Print the data that follows exactly as it stands, from its first line through the line containing "- The sum is", and stop there.
===== Material for this exercise =====
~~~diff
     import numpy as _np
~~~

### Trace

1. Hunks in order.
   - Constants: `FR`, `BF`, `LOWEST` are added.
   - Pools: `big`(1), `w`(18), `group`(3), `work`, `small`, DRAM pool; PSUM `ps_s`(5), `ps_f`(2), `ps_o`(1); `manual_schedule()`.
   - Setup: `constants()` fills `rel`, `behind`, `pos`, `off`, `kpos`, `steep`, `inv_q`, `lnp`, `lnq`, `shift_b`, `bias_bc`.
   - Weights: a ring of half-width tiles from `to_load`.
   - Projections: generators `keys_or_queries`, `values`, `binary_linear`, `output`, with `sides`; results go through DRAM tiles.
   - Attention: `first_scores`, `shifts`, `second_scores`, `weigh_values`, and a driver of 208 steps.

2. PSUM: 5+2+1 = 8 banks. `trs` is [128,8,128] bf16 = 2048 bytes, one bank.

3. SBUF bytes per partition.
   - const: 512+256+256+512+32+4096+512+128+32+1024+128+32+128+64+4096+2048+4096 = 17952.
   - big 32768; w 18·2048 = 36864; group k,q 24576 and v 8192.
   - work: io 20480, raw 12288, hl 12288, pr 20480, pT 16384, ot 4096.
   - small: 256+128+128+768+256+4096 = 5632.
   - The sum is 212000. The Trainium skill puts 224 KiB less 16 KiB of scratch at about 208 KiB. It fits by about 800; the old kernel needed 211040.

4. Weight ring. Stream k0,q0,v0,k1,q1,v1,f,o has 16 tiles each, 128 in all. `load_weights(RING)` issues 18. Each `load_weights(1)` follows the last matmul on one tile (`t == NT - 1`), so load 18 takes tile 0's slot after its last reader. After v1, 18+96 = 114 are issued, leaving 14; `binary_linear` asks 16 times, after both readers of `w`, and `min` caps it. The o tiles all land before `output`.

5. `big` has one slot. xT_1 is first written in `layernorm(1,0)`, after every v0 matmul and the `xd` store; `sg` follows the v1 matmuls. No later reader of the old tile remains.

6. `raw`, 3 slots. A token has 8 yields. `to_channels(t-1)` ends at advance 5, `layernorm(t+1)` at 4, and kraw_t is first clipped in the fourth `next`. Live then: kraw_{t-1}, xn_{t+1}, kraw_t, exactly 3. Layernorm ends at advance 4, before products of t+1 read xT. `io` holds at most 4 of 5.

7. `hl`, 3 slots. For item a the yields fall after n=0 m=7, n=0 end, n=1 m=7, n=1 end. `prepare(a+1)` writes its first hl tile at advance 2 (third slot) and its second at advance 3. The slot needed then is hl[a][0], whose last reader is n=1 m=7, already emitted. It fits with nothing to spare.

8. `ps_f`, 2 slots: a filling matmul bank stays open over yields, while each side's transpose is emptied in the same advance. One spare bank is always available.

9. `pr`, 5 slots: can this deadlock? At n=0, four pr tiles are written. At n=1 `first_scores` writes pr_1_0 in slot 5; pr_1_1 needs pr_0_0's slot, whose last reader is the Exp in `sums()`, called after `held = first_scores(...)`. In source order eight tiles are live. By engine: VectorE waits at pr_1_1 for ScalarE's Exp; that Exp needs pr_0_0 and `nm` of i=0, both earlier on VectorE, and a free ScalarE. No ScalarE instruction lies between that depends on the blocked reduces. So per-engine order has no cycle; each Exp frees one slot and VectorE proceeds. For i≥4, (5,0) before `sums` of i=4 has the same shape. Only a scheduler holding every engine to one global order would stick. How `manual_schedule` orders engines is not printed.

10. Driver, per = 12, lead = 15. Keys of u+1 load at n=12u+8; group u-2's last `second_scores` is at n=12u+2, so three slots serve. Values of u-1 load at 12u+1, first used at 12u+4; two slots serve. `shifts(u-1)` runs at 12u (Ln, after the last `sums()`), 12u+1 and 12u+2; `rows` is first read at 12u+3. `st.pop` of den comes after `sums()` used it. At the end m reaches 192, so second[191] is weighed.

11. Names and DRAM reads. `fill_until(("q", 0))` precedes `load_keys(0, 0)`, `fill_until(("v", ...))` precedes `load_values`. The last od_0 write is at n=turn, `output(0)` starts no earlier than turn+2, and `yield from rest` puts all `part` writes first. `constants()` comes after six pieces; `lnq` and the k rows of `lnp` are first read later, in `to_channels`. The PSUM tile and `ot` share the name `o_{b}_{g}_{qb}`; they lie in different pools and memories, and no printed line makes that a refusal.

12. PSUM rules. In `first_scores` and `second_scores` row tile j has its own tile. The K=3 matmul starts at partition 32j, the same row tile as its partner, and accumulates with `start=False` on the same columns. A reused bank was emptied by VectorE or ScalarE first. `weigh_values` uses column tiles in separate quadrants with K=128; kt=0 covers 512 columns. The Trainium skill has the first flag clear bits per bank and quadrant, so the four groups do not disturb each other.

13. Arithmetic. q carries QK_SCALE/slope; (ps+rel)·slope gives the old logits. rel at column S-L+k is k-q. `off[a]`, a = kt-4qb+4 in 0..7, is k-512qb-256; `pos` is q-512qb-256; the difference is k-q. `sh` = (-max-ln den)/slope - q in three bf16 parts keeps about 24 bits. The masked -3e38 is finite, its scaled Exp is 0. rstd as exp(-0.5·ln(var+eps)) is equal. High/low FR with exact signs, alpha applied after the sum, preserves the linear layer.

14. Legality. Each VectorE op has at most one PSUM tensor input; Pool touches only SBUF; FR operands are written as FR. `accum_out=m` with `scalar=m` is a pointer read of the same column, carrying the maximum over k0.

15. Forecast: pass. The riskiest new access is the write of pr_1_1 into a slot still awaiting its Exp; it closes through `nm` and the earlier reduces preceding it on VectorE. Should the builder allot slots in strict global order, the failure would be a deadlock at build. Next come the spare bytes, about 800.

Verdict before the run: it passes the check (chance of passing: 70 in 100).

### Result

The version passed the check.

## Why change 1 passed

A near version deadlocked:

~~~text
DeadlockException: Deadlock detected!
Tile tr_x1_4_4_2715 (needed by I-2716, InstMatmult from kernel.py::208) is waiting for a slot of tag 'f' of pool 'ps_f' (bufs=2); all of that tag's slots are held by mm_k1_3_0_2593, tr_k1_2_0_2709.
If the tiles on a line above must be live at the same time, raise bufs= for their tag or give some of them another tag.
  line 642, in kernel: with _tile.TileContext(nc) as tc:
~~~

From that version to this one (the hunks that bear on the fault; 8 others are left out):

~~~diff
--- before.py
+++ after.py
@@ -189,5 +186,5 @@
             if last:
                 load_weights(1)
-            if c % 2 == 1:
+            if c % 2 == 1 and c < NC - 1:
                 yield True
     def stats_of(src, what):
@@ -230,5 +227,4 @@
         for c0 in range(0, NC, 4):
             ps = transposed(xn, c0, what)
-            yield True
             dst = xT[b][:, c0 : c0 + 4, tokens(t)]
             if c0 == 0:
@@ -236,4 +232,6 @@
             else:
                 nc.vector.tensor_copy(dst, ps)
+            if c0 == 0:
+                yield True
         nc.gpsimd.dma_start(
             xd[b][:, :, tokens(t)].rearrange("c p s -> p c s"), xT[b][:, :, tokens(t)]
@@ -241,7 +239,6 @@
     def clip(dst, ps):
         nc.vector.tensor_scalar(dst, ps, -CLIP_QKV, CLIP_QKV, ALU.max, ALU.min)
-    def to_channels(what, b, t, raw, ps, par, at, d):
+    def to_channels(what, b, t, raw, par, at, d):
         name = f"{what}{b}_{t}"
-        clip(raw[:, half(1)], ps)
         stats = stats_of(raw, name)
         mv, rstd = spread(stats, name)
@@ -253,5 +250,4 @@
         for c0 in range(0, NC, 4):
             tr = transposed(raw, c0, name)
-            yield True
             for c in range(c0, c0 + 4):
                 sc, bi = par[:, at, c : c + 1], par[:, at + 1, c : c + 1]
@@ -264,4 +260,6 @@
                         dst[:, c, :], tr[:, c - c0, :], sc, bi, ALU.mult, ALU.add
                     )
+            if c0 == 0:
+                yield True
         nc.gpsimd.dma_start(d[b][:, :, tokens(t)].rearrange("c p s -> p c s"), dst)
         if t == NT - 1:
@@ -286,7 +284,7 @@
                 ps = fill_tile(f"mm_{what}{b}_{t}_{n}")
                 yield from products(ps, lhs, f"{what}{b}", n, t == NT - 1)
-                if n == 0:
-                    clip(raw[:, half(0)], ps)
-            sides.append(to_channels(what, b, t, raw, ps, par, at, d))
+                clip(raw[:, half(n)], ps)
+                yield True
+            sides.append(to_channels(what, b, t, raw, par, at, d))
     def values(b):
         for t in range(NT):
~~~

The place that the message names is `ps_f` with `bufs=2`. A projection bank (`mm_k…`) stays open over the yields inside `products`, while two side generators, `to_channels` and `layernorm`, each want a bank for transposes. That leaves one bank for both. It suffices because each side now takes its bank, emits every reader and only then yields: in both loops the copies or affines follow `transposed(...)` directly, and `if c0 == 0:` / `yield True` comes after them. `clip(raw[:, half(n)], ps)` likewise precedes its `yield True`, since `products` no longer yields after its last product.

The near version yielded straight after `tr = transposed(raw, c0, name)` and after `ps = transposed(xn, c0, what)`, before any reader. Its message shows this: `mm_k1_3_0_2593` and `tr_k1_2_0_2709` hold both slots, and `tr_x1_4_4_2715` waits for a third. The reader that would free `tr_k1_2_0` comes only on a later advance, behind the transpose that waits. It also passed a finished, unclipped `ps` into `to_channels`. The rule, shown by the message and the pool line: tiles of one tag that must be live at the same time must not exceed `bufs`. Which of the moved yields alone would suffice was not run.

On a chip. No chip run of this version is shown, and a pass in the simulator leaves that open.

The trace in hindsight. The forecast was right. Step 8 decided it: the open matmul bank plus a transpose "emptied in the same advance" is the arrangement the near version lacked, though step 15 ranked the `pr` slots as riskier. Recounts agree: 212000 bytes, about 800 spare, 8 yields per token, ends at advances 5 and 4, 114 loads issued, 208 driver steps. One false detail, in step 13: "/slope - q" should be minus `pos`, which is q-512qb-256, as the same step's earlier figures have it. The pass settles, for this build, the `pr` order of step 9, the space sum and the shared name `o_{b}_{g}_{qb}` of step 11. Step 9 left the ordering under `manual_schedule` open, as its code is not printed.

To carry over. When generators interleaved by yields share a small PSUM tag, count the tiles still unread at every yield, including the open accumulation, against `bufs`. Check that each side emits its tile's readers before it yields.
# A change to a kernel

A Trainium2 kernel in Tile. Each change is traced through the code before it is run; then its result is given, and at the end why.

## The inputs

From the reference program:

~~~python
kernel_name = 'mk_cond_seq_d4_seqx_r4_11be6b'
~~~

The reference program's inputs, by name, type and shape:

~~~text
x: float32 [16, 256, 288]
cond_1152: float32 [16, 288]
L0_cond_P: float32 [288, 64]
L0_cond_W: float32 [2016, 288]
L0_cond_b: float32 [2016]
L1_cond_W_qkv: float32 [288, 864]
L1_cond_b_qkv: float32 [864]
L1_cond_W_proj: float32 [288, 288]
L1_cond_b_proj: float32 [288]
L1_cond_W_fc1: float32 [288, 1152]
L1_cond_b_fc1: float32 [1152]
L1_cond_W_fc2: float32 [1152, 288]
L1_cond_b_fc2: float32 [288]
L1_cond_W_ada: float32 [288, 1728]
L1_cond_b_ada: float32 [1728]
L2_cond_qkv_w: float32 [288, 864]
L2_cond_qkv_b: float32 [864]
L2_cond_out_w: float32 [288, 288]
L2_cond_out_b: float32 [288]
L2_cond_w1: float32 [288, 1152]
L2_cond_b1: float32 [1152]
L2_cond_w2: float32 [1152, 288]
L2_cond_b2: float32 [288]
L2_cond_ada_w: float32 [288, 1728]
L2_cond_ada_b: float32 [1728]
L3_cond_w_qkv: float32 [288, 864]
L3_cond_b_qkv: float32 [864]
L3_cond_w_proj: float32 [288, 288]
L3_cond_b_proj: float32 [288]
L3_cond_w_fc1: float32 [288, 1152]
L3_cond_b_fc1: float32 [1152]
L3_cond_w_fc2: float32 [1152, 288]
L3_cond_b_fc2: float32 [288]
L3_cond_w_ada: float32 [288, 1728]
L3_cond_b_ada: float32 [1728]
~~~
=====
◆ **Finished exercise**
~~~diff
     import numpy as _np
~~~

### Trace

1. Hunks in order.
   - Constants: `FR`, `BF`, `LOWEST` are added.
   - Pools: `big`(1), `w`(18), `group`(3), `work`, `small`, DRAM pool; PSUM `ps_s`(5), `ps_f`(2), `ps_o`(1); `manual_schedule()`.
   - Setup: `constants()` fills `rel`, `behind`, `pos`, `off`, `kpos`, `steep`, `inv_q`, `lnp`, `lnq`, `shift_b`, `bias_bc`.
   - Weights: a ring of half-width tiles from `to_load`.
   - Projections: generators `keys_or_queries`, `values`, `binary_linear`, `output`, with `sides`; results go through DRAM tiles.
   - Attention: `first_scores`, `shifts`, `second_scores`, `weigh_values`, and a driver of 208 steps.

2. PSUM: 5+2+1 = 8 banks. `trs` is [128,8,128] bf16 = 2048 bytes, one bank.

3. SBUF bytes per partition.
   - const: 512+256+256+512+32+4096+512+128+32+1024+128+32+128+64+4096+2048+4096 = 17952.
   - big 32768; w 18·2048 = 36864; group k,q 24576 and v 8192.
   - work: io 20480, raw 12288, hl 12288, pr 20480, pT 16384, ot 4096.
   - small: 256+128+128+768+256+4096 = 5632.
   - The sum is 212000. The Trainium skill puts 224 KiB less 16 KiB of scratch at about 208 KiB. It fits by about 800; the old kernel needed 211040.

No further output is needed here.